Олька не выдержала, проскользнула в сени, натянула резиновые сапожки, скатилась с крыльца на улицу и бросилась к подвалу. Вход у него был слева, сразу за пристройкой, где папа хранил дрова.

Так и есть. Дверь была открыта, из квадратного провала лился желтый свет. Олька подошла ближе. Папа не разрешал приближаться к подвалу, носил ключ от замка с собой и никогда не рассказывал, что же там находится. Один раз, в Новый год, перебрав с алкоголем, бросил несколько несвязных слов: «вязь… перевязь… довязать бы… не крестясь», кивнул на обрывки ниточек, которые словно прорастали сквозь половицы, а потом уткнул лицо в ладони и так и сидел в молчании минут двадцать.

Ветер как будто толкнул в спину, Олька подошла к распахнутой двери, а потом сама не заметила, как спустилась по разбитым бетонным ступенькам почти до конца, разглядела земляной пол в пятне света, услышала обрывки каких-то фраз. Баба Глаша говорила:

– Я у тебя в долгу, помнишь? Ты многое для меня сделал, дорогой. Наше прошлое – это наша жизнь. А еще помог уехать. С возвращением, опять же, помог. Давно пора было этот дом сжечь. Набралась я сил, и еще больше наберусь. Чай, слух обо мне не забылся, люди придут. Ну, а теперь принимай должок.

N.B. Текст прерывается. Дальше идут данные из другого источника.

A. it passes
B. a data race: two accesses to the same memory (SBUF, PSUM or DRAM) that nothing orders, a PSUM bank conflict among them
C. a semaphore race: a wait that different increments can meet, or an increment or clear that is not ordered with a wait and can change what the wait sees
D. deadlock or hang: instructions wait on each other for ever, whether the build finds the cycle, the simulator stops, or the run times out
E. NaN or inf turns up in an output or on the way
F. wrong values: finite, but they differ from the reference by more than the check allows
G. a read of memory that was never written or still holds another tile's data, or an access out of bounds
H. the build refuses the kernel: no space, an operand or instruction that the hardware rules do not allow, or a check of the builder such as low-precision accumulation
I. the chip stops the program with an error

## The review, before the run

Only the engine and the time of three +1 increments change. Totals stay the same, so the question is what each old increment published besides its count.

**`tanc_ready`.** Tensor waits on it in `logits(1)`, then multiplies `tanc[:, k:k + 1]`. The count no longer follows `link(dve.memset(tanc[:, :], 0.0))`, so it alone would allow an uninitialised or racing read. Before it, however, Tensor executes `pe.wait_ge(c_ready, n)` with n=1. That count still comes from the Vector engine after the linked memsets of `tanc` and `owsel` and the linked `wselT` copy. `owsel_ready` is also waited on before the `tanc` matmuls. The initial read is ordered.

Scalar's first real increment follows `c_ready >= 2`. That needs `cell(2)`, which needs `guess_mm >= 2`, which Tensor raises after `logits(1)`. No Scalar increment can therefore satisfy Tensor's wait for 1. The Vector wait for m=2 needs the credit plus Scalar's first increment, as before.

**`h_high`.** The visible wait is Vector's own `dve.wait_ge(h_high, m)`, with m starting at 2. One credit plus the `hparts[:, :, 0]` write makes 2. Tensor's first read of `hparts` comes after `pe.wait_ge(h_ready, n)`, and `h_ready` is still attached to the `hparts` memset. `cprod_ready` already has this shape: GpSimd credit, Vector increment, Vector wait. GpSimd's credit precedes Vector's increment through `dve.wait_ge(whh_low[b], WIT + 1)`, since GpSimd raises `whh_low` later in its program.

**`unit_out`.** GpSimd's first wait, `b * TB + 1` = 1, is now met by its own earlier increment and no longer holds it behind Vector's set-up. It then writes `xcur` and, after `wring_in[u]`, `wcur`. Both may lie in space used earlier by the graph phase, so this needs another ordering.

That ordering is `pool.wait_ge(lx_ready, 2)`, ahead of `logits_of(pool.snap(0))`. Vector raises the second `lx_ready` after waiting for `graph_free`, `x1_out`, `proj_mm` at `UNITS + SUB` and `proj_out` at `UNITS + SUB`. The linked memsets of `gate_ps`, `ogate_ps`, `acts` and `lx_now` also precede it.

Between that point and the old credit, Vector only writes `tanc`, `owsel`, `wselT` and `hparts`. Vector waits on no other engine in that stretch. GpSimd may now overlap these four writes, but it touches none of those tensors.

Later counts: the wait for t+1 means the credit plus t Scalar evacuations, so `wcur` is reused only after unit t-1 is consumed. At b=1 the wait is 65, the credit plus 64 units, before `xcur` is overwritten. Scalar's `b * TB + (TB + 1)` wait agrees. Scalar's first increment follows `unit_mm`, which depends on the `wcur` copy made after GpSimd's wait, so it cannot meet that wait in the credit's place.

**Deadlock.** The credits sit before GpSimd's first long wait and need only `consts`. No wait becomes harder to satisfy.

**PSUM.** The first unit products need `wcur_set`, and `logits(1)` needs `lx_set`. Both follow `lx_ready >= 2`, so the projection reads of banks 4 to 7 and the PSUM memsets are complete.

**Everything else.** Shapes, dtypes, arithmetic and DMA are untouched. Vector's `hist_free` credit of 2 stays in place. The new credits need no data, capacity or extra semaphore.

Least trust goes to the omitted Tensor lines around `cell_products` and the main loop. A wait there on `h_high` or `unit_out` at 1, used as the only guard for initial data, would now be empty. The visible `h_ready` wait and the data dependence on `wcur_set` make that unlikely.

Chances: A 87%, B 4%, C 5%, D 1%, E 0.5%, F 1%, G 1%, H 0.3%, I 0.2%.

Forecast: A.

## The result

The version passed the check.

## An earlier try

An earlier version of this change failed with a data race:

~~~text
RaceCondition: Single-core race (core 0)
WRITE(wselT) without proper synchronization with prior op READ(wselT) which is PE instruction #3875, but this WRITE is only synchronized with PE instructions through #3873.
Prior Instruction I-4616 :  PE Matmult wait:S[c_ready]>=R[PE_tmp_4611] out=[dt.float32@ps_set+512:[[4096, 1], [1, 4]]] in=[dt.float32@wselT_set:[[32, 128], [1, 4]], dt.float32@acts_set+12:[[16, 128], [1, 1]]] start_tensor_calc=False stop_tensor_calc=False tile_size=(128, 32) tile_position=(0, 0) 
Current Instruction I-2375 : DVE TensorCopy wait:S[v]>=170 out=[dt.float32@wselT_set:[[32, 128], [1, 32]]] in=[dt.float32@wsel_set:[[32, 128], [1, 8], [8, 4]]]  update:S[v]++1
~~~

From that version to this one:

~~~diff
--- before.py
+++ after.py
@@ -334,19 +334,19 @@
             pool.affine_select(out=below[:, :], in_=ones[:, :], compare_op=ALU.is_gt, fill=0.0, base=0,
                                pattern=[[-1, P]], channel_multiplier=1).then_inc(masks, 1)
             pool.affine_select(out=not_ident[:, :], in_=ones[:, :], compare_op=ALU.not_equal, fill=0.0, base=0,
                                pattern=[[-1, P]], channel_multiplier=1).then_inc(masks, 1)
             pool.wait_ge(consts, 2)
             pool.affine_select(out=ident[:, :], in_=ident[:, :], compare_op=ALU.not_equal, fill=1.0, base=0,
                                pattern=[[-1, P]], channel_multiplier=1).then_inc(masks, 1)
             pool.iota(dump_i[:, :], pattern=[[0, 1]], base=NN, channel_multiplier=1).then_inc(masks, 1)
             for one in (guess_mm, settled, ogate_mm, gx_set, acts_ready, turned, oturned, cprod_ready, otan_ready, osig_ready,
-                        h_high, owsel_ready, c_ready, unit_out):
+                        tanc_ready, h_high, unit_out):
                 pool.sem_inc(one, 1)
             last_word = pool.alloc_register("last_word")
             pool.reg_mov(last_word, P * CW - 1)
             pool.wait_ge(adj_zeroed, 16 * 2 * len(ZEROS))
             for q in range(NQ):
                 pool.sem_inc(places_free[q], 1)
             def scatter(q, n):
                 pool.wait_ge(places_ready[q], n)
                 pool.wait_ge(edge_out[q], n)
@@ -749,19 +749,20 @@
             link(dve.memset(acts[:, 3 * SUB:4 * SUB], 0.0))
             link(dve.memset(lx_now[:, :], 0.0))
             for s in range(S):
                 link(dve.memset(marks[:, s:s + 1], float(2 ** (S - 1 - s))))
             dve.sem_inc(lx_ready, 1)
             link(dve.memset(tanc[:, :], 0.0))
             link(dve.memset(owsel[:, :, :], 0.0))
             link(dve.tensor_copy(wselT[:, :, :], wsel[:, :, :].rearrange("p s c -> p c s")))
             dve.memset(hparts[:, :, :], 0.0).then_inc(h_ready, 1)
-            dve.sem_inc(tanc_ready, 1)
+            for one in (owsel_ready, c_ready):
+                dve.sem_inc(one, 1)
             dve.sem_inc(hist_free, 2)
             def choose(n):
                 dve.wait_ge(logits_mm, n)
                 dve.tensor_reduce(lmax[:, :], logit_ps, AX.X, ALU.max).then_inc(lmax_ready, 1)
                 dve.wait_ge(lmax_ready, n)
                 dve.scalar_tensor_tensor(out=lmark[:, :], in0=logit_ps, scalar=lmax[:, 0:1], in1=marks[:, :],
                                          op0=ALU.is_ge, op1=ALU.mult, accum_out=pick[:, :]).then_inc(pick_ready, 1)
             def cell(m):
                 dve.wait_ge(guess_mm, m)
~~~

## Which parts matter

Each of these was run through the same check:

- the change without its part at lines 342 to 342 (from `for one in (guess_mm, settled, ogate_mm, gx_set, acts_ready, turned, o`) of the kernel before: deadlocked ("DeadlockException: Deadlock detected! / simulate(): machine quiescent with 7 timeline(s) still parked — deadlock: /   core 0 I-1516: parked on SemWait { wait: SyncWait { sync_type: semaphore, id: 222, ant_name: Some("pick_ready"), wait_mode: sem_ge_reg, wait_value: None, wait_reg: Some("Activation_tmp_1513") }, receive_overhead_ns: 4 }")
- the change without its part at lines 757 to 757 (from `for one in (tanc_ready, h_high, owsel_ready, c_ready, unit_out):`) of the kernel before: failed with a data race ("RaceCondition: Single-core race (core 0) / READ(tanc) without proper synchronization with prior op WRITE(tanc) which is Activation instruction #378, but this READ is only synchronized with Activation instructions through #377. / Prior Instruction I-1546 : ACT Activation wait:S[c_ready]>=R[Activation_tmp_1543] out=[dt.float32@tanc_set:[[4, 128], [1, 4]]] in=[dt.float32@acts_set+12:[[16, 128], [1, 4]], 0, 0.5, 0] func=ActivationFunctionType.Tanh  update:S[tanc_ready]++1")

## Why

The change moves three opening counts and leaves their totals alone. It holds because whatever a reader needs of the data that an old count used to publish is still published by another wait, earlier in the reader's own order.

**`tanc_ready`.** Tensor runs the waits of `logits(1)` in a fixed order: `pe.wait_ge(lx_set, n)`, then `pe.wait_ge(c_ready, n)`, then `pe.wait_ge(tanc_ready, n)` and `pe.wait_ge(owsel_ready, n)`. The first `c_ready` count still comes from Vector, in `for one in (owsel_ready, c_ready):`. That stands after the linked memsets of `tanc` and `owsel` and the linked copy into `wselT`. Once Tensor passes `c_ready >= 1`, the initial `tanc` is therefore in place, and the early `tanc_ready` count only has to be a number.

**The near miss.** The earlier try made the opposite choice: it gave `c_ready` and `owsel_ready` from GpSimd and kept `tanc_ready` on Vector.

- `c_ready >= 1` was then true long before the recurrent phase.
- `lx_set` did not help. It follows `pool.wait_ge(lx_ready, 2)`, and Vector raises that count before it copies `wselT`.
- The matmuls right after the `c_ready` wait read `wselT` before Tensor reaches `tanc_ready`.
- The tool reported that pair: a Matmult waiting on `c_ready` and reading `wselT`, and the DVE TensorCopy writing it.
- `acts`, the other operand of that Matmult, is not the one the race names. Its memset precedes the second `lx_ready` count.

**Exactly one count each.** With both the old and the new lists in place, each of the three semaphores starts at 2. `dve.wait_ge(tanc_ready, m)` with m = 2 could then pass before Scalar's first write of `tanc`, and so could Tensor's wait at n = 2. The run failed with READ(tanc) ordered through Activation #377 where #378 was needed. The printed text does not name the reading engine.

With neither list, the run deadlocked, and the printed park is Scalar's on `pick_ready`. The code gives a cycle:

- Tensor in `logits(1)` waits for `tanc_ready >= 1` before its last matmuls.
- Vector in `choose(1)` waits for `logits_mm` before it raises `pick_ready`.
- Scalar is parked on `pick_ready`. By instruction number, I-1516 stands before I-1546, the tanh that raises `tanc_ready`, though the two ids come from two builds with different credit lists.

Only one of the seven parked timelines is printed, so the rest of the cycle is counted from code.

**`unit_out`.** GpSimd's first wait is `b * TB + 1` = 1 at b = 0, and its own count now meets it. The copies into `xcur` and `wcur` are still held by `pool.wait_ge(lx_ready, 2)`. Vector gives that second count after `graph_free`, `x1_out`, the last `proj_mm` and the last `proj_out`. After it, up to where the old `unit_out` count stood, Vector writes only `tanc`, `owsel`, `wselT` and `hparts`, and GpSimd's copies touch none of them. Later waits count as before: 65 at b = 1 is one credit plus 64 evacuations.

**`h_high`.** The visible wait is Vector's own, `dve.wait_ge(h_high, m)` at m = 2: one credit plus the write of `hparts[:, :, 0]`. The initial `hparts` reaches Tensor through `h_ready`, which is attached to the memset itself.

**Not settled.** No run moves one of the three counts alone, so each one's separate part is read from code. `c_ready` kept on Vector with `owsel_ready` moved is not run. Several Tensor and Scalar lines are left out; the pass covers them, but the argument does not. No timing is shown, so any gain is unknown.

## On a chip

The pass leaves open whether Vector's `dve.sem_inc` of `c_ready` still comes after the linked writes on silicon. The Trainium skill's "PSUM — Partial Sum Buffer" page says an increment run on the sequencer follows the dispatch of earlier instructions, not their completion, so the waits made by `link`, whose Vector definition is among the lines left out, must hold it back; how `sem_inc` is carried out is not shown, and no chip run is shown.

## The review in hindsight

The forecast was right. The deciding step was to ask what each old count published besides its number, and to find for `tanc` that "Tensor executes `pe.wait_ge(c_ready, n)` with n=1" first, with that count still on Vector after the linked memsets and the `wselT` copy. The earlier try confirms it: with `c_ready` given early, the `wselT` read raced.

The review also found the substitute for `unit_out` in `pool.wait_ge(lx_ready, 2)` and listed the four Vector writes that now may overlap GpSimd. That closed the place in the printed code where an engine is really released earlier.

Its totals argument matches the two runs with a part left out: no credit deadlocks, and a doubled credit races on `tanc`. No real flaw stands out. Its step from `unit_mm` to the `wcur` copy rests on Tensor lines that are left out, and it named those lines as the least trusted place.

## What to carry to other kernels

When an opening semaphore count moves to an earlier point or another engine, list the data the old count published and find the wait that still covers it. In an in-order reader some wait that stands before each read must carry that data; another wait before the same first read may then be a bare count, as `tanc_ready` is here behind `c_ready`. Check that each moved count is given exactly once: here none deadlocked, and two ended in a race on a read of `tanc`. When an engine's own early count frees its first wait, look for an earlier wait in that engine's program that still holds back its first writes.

Закончим дело – будет все у тебя хорошо…

Папа тоже что-то говорил, но Олька почти его не слышала из-за нарастающего непонятного звука.

Цок-цок-цок.

Спицы бились друг о дружку. Громче. Громче.

Цок-цок-цок. Отражался от кирпичных стен, от ступеней, резал уши, вызывал слезы. Громче.

Громче.

Свет как будто сделался осязаем, потяжелел, загустел, превратился в сырой яичный желток. Олька завязла в нем и не могла пошевелиться. Звук удара спиц проник внутрь головы, зацепился где-то в области затылка, за глазами, в висках, внизу живота, за пупком, и дергал, дергал. Громче.

Кто-то закричал. И после того как крик – длившийся всего несколько секунд – оборвался, оборвался и морок. Олька попятилась, едва не упала, бросилась наверх, в объятия холодного ветра, который остудил бы горевшее от волнения и страха лицо.